How generous. How merciful. How….God!!

I had just walked through breaking the curse, but still some fear resided in my heart and He exposed that, too! He finished it once and for all on the Cross…and then to walk me through it with gentle leading as the powers of hell laced in fear lost its grip on me that day. Hallelujah!

I told the Lord I didn’t want to go back down stairs and take communion, but I wanted to stay with Him and take communion instead.  He whispered, “It’s ok. You don’t have to leave. You can take communion with Me.”

So I grabbed a cup with my wafer of bread, and I let the Holy Spirit guide me. And that’s when God did something so amazing to seal my name!

He said, “Leigh-Taylor, this is my body….broken for you because you were and are WANTED.” I ate the wafer.

Then He said, “Leigh-Taylor, you OVERCOME by the blood of the Lamb and the word of your testimony.” So, I drank the juice.
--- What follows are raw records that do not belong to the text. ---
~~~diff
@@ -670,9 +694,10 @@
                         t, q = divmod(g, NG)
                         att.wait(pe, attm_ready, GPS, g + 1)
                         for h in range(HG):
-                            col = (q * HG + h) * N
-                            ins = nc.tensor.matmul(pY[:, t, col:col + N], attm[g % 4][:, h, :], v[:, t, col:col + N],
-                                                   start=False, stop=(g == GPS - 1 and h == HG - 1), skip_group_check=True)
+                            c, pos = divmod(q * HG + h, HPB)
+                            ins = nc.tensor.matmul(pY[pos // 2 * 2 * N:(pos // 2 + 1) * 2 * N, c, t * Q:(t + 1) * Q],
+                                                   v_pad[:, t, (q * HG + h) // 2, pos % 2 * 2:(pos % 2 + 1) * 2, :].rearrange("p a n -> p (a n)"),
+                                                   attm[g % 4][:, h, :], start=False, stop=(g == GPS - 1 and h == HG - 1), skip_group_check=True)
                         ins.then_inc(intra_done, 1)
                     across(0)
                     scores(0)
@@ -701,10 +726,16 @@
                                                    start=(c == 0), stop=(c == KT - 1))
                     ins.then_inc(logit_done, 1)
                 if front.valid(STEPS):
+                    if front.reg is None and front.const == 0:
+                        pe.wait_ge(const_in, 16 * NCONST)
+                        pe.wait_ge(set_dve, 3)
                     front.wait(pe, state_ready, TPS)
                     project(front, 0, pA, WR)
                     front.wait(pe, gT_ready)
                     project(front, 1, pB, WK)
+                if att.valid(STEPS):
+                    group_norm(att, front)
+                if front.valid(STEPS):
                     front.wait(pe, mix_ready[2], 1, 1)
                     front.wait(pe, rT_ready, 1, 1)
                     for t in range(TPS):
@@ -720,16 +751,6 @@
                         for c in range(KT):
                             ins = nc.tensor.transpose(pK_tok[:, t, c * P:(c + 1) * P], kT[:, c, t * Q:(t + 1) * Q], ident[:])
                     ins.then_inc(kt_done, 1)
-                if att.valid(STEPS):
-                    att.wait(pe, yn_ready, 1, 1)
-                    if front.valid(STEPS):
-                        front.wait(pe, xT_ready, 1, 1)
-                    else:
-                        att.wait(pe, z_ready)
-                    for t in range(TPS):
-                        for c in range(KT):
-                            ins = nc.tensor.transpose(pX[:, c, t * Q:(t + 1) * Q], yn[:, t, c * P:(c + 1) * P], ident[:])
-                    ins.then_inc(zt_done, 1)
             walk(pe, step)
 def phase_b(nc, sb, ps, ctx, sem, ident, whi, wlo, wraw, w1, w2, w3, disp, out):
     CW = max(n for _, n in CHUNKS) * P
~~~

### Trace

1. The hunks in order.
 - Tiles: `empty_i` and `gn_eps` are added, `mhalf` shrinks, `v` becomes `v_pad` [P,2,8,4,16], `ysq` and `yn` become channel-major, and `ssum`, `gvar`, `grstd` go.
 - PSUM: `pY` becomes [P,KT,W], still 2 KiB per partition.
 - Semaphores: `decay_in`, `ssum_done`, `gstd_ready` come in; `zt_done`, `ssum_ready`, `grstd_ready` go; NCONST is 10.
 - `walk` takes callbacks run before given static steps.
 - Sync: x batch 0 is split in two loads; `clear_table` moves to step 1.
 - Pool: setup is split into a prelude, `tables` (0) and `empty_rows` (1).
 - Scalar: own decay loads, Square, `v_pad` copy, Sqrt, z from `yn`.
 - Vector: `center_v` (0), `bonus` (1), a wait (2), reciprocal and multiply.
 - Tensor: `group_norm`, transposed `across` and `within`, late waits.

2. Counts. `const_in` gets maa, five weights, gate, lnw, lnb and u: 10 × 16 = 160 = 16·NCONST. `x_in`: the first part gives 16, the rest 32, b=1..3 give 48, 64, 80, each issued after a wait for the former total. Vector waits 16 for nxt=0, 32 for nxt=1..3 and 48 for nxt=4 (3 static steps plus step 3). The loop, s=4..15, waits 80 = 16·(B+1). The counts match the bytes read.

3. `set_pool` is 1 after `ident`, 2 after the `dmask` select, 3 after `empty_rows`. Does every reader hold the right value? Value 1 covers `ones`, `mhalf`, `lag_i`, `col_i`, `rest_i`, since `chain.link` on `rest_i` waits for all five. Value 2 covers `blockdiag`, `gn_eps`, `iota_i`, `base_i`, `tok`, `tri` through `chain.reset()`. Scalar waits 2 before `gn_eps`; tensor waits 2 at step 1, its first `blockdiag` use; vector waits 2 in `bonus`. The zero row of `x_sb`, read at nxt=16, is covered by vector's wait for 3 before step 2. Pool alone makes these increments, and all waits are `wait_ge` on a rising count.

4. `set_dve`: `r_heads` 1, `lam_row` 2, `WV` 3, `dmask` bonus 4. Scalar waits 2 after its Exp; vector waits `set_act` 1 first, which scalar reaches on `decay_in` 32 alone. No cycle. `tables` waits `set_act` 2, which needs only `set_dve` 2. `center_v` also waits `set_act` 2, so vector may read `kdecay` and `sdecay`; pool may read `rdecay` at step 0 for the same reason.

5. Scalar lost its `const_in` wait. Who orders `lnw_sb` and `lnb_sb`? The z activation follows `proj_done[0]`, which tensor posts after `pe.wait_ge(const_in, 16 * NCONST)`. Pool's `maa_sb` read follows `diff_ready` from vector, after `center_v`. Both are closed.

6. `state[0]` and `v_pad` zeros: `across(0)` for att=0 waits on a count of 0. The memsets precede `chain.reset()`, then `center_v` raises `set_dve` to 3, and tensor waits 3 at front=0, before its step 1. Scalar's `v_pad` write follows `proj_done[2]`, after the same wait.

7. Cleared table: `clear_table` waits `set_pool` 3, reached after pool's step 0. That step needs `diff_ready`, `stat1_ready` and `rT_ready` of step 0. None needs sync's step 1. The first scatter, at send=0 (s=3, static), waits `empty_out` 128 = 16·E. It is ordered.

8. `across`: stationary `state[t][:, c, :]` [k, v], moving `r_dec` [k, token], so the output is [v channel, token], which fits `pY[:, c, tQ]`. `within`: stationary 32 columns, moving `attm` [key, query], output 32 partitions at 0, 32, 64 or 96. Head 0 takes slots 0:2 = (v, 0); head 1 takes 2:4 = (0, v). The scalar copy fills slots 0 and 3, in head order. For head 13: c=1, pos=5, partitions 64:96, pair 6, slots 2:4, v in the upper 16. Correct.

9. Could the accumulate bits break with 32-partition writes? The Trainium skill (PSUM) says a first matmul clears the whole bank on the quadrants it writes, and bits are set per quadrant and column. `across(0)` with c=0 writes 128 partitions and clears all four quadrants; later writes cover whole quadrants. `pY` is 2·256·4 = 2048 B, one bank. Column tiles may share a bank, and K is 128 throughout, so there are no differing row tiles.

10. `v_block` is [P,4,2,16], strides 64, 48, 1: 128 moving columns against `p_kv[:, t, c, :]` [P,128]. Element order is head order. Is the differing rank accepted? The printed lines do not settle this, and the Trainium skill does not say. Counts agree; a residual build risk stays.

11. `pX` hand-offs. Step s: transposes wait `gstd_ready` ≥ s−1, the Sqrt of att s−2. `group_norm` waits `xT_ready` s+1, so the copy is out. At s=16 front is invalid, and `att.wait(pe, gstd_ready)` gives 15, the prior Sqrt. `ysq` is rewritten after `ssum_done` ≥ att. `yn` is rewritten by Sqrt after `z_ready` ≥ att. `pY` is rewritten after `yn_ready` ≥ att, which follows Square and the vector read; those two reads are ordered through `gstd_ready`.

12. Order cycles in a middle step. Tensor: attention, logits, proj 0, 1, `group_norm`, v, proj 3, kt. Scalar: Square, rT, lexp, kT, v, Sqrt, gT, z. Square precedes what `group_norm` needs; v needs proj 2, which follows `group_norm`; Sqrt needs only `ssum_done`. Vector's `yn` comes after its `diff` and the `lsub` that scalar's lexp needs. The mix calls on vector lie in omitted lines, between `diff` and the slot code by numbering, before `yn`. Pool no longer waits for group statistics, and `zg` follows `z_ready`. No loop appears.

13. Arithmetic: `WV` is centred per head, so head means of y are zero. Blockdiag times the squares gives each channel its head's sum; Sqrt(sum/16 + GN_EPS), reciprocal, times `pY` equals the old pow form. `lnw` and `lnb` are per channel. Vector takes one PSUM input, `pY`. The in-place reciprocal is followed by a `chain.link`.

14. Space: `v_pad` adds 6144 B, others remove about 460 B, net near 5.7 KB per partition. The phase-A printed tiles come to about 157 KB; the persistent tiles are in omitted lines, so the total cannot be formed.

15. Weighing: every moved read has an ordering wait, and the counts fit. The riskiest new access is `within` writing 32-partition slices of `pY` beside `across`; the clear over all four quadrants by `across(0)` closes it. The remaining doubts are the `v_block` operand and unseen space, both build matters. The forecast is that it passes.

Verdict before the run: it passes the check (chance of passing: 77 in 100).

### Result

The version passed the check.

Communion is all about Jesus and remembering what HE did for us. It was in that time of remembrance that the Lord sealed my name and reminded me that it was done all those years ago. The curse never had any real power over me. I just believed a lie.

But that day as I walked out of the Soaking Room, shackles and chains STAYED on that floor. I took nothing with me except all the amazing promises God has spoken over my life.

Oh, how I’m thankful that I had 45 minutes alone with God in that room. The whole time I was in there, not a single person walked in. How special….sacred….holy.

I am a WANTED OVERCOMER. What has He called you??